Averaging multiple non-normal distributions

Hello,

I have multiple non-normal distribution plots (the same variable from different subjects) and I am trying to get an average distribution within the cohort

I'm not sure the best way to go about this...but this is what I've been thinking of doing with the density plots I have for each subject.

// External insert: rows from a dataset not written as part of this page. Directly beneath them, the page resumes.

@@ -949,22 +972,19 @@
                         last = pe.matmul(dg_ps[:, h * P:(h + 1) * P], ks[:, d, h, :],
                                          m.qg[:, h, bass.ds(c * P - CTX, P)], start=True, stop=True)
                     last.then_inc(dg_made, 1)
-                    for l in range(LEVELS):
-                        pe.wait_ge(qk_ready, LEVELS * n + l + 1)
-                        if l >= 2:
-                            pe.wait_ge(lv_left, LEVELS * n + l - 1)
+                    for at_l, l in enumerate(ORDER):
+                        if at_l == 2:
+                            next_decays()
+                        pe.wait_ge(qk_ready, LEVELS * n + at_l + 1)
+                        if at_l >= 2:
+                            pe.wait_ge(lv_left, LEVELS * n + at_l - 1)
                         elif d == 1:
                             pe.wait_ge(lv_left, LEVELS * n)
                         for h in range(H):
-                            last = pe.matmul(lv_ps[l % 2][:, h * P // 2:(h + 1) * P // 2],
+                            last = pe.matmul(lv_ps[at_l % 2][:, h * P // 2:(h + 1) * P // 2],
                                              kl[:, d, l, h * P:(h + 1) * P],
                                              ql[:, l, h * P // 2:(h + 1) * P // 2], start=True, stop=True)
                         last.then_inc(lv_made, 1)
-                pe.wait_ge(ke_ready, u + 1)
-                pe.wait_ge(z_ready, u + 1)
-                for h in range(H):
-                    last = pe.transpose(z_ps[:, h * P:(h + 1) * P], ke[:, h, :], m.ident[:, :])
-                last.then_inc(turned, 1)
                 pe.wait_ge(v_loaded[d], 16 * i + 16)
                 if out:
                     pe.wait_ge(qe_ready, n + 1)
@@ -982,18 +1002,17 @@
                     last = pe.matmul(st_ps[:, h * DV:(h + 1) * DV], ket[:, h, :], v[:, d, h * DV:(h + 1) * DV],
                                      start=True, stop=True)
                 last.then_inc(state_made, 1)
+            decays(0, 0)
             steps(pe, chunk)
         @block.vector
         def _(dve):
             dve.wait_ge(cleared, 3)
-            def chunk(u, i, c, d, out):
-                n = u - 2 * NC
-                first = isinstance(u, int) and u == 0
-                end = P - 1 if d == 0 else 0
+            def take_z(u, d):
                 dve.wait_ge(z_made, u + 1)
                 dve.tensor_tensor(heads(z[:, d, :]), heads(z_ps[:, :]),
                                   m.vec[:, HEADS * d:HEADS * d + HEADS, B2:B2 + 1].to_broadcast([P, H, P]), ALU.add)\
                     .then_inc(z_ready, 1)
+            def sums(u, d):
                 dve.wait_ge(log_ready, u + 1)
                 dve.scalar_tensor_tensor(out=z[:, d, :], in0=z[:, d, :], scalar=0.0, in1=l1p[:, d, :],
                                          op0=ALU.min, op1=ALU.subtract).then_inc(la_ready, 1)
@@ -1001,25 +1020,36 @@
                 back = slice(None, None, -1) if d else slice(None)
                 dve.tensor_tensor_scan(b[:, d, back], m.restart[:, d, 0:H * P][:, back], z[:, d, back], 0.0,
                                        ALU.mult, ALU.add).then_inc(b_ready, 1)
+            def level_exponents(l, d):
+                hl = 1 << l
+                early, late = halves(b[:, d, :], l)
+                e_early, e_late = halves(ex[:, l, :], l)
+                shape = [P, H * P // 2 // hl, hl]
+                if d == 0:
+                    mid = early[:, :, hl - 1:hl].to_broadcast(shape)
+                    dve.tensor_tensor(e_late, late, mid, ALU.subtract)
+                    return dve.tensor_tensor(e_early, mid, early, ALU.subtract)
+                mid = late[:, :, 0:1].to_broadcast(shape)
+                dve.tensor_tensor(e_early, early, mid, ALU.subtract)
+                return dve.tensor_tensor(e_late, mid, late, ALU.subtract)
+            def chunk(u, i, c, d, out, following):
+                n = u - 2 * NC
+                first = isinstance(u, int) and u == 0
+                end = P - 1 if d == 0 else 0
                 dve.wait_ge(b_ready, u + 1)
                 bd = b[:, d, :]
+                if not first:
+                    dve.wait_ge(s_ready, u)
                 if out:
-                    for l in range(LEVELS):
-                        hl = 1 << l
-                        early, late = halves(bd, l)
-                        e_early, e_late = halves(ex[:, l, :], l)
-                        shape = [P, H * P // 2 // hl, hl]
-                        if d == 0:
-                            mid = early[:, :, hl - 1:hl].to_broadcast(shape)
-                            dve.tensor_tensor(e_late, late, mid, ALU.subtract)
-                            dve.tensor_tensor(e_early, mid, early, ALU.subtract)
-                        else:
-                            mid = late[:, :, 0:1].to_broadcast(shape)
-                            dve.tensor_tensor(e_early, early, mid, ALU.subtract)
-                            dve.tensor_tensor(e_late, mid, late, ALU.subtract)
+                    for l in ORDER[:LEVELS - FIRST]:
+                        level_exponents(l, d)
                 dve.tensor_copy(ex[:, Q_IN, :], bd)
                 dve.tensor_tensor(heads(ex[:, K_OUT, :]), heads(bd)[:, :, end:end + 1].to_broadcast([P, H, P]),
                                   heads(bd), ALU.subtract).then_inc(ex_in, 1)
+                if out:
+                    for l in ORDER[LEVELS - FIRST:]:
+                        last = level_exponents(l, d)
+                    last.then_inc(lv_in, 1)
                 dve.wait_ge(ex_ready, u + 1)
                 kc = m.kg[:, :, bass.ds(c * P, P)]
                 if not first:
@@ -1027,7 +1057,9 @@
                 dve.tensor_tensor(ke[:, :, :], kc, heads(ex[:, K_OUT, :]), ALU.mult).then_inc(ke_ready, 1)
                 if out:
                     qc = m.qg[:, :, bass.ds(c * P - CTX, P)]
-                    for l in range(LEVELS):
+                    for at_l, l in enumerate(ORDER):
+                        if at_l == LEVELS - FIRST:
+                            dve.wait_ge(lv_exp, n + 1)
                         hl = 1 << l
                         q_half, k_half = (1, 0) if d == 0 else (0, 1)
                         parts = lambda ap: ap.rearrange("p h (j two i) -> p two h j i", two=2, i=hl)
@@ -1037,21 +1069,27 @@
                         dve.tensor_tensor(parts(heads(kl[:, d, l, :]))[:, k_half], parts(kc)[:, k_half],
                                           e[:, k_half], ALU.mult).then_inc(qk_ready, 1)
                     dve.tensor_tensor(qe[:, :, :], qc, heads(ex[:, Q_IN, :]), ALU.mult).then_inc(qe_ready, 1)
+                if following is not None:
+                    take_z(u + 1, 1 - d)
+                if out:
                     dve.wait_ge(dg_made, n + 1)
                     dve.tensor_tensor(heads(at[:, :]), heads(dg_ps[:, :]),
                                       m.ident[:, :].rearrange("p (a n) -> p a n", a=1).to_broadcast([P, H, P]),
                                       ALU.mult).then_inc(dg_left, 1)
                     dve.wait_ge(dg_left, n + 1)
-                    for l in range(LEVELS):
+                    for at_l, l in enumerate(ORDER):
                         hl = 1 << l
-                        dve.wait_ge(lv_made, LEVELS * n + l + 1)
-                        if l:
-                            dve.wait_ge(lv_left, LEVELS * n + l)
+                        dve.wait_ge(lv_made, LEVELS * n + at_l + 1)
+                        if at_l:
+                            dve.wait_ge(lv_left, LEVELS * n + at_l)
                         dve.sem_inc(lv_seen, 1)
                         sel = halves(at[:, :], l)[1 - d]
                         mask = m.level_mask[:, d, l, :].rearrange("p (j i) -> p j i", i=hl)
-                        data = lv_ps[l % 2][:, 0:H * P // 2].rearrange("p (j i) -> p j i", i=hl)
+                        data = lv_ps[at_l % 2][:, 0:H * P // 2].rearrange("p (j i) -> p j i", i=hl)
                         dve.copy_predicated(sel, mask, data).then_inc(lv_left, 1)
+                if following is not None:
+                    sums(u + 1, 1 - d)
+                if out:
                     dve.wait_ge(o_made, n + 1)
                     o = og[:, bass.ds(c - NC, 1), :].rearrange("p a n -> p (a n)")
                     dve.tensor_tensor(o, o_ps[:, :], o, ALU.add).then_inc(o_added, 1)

A. Get the function of the curve of the distribution and then average all the functions together

B. Get the y coordinate for each x, then average at each X by the number of subjects... (x1 + x2 + x3)/3

I'm not sure if what I'm saying makes sense, but I'm very new at R - and can't even figure out how to get the function of my ggplot2 density plot

Any help will be much appreciated!

I am not sure exactly what you are trying to do but here is an example of using the density() function to get the same density values that geom_density produces. The density function has arguments for n, from and to if you want to tune the span of the calculation.

library(ggplot2)
set.seed(1)
x <- rnorm(100, 2, 0.5)
DensX <- density(x)
ggplot() + geom_histogram(mapping = aes(x =  x, y = ..density..), color = "white") +
  geom_line(mapping = aes(x = DensX$x, y = DensX$y), color = "green", size = 2) +
  geom_density(mapping = aes(x = x), color = "red", size = 1)
#> `stat_bin()` using `bins = 30`. Pick better value with `binwidth`.

Created on 2020-03-10 by the reprex package (v0.3.0)

@FJCC thank you!!! But what I want to do is get the equation of the actual density function line ... y = ax+b kind of thing

Because I have a density plot for each of my subjects - but I want to combine and make one representative density plot (by averaging the density plots)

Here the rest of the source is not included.